WHAT TO WORK ON =
Scan the records for the word "AluOpType". Copy each line that includes it.

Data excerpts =
============================================================
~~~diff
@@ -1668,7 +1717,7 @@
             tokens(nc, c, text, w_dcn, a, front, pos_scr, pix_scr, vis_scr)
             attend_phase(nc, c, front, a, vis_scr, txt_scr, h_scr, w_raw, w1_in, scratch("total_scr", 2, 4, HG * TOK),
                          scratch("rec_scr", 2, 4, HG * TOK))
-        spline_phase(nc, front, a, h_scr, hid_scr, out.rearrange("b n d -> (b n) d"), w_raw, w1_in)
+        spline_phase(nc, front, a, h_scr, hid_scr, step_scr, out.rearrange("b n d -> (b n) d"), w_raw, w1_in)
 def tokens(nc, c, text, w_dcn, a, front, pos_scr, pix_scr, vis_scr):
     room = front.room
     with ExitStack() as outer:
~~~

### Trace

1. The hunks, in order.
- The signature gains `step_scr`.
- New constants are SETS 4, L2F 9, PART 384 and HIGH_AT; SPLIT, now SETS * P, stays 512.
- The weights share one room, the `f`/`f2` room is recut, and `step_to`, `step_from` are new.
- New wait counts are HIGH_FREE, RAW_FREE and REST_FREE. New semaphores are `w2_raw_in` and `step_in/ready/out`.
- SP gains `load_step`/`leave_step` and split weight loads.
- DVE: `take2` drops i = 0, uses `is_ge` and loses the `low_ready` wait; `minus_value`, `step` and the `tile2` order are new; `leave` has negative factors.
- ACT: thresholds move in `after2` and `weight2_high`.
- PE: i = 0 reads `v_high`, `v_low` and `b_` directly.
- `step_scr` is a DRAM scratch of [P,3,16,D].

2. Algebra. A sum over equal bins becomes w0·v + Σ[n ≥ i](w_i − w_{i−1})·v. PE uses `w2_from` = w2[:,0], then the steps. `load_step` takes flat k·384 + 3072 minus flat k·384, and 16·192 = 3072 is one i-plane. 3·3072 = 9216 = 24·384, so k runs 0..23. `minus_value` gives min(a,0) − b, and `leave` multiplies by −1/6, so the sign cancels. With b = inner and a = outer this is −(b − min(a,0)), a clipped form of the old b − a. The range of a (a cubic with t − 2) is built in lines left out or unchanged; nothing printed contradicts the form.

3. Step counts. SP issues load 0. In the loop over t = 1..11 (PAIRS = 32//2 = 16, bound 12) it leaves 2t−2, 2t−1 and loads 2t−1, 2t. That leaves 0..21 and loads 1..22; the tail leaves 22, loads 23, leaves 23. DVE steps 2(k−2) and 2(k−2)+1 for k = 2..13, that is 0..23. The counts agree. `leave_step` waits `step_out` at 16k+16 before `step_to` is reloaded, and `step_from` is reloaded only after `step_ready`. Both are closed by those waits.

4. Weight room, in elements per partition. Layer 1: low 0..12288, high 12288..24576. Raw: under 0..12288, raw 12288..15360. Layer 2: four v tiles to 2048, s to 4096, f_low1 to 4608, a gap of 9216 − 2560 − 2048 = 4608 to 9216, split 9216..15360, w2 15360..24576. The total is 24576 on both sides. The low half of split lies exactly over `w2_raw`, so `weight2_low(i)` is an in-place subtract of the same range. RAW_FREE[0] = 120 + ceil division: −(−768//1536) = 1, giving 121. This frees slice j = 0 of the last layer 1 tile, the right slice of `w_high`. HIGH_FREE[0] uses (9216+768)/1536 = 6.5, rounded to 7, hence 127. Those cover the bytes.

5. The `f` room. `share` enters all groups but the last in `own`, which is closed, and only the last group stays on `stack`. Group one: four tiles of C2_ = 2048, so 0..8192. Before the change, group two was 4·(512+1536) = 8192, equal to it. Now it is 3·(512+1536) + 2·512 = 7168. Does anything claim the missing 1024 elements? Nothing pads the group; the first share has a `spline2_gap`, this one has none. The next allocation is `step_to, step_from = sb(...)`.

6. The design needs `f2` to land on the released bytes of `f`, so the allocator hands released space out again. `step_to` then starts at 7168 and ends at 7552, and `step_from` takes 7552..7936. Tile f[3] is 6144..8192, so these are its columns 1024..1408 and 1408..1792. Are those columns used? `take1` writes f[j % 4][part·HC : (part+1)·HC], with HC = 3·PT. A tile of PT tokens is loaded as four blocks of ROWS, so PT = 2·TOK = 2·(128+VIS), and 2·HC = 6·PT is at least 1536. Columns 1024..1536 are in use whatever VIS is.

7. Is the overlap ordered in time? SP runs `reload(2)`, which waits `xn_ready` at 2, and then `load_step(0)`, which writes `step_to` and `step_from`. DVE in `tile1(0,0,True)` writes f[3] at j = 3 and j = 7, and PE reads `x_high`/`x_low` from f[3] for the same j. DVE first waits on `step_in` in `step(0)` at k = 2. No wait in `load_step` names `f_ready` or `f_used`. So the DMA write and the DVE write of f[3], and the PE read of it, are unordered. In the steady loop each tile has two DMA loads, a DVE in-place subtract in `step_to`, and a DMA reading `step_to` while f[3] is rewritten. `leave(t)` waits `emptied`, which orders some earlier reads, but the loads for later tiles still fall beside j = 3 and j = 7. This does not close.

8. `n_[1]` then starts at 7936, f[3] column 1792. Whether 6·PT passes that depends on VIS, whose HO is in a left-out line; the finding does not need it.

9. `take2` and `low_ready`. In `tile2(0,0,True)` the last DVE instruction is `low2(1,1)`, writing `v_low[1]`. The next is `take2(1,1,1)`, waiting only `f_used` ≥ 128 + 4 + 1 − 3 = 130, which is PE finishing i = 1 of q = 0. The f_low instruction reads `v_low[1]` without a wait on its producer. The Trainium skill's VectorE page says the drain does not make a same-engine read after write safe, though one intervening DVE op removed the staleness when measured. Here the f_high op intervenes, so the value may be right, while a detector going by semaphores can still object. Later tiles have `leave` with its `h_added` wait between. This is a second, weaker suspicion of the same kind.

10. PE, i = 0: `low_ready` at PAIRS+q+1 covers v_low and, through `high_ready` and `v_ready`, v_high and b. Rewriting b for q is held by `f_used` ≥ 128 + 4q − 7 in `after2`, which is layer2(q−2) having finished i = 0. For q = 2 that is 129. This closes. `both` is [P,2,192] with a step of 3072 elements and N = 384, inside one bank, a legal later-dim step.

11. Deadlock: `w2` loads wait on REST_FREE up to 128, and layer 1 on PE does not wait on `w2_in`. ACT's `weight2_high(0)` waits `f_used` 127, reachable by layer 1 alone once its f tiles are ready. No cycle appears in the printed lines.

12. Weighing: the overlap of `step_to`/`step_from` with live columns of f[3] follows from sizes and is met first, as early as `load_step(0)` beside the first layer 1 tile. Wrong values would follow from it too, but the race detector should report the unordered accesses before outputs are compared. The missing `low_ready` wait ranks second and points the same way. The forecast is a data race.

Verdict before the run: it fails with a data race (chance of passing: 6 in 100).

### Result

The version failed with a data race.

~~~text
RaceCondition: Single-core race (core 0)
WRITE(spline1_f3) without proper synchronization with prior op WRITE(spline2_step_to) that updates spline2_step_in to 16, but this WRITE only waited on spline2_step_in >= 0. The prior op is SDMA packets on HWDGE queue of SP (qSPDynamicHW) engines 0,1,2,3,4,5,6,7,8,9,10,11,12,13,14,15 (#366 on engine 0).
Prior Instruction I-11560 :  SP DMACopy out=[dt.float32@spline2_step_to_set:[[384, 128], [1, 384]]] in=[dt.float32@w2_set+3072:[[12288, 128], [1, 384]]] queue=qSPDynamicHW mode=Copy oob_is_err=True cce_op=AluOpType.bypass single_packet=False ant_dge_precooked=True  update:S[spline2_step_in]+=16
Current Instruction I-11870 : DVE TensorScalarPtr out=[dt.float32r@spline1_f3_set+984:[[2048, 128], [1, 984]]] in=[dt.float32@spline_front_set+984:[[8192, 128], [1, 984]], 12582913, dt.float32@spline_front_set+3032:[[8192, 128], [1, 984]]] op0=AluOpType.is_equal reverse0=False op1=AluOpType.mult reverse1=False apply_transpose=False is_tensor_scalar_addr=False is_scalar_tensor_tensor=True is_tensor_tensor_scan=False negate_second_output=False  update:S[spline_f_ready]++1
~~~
============================================================
SOLUTION TO THIS TASK =
Prior Instruction I-11560 :  SP DMACopy out=[dt.float32@spline2_step_to_set:[[384, 128], [1, 384]]] in=[dt.float32@w2_set+3072:[[12288, 128], [1, 384]]] queue=qSPDynamicHW mode=Copy oob_is_err=True cce_op=AluOpType.bypass single_packet=False ant_dge_precooked=True  update:S[spline2_step_in]+=16
Current Instruction I-11870 : DVE TensorScalarPtr out=[dt.float32r@spline1_f3_set+984:[[2048, 128], [1, 984]]] in=[dt.float32@spline_front_set+984:[[8192, 128], [1, 984]], 12582913, dt.float32@spline_front_set+3032:[[8192, 128], [1, 984]]] op0=AluOpType.is_equal reverse0=False op1=AluOpType.mult reverse1=False apply_transpose=False is_tensor_scalar_addr=False is_scalar_tensor_tensor=True is_tensor_tensor_scan=False negate_second_output=False  update:S[spline_f_ready]++1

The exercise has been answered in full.